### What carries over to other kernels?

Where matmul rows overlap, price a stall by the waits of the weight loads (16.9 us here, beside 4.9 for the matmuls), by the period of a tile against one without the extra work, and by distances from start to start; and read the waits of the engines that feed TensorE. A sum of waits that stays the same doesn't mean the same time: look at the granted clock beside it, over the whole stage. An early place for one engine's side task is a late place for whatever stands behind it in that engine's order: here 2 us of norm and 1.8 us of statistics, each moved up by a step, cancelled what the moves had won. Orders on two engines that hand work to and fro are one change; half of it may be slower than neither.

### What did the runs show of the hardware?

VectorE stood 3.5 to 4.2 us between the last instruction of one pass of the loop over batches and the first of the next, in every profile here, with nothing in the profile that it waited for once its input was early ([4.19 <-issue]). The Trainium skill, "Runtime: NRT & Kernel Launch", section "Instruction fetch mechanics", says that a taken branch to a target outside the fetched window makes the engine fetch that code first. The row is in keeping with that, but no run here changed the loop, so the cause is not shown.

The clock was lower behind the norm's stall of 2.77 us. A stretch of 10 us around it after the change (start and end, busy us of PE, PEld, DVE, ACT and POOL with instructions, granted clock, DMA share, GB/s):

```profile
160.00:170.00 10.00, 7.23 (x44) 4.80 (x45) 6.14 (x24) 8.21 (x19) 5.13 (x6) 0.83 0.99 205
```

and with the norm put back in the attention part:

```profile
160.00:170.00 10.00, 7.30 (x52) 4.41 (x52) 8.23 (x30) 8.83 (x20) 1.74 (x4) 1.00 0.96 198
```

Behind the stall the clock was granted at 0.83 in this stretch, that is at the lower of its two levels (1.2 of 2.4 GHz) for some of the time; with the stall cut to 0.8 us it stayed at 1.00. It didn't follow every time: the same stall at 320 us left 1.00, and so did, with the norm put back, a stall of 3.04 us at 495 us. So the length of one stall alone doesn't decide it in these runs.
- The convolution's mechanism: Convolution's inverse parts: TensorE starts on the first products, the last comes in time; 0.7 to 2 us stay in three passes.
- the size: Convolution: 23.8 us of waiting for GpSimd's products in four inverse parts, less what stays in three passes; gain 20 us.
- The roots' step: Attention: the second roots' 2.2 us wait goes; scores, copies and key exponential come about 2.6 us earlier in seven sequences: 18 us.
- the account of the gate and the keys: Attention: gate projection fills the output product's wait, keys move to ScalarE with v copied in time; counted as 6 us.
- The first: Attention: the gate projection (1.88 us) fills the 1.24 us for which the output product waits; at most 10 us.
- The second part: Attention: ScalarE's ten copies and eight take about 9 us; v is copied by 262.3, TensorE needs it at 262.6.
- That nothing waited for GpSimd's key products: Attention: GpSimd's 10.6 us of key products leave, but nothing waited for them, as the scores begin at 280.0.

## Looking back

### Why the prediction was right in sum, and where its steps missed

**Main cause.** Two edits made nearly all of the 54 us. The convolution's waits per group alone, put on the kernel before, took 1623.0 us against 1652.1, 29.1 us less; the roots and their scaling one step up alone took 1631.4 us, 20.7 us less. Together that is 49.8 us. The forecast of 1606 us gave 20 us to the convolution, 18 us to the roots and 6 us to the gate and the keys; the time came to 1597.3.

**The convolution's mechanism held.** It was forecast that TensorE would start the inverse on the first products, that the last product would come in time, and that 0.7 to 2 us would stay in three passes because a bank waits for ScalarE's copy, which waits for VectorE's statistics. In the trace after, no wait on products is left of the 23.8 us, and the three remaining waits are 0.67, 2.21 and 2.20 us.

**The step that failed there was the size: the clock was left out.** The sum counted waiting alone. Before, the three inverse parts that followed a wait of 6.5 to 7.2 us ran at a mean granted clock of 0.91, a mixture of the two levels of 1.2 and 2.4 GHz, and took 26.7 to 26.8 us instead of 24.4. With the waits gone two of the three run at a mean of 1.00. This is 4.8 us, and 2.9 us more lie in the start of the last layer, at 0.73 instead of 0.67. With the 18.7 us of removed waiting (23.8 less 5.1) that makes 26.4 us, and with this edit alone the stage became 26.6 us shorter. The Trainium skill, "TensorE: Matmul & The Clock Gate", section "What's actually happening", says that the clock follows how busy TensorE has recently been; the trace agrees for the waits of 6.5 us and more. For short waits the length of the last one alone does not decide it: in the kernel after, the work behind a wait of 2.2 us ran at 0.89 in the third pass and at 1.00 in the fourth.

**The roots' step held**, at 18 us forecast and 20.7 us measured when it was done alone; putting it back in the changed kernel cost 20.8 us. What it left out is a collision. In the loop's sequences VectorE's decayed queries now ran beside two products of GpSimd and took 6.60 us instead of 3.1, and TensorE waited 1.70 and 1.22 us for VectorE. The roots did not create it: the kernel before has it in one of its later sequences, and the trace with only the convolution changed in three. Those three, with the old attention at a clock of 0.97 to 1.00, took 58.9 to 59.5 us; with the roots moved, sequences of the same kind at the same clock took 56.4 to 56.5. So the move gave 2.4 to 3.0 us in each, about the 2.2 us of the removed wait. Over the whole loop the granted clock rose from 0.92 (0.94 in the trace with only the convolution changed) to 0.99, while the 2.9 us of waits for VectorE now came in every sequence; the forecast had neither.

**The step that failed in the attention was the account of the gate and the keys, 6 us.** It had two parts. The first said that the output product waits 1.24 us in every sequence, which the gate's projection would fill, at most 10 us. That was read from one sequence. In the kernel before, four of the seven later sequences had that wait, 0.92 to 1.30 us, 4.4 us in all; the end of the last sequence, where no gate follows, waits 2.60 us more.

Prompt
Show each line of the listing that holds the string "seven".

The completed task
- The roots' step: Attention: the second roots' 2.2 us wait goes; scores, copies and key exponential come about 2.6 us earlier in seven sequences: 18 us.
**The step that failed in the attention was the account of the gate and the keys, 6 us.** It had two parts. The first said that the output product waits 1.24 us in every sequence, which the gate's projection would fill, at most 10 us. That was read from one sequence. In the kernel before, four of the seven later sequences had that wait, 0.92 to 1.30 us, 4.4 us in all; the end of the last sequence, where no gate follows, waits 2.60 us more.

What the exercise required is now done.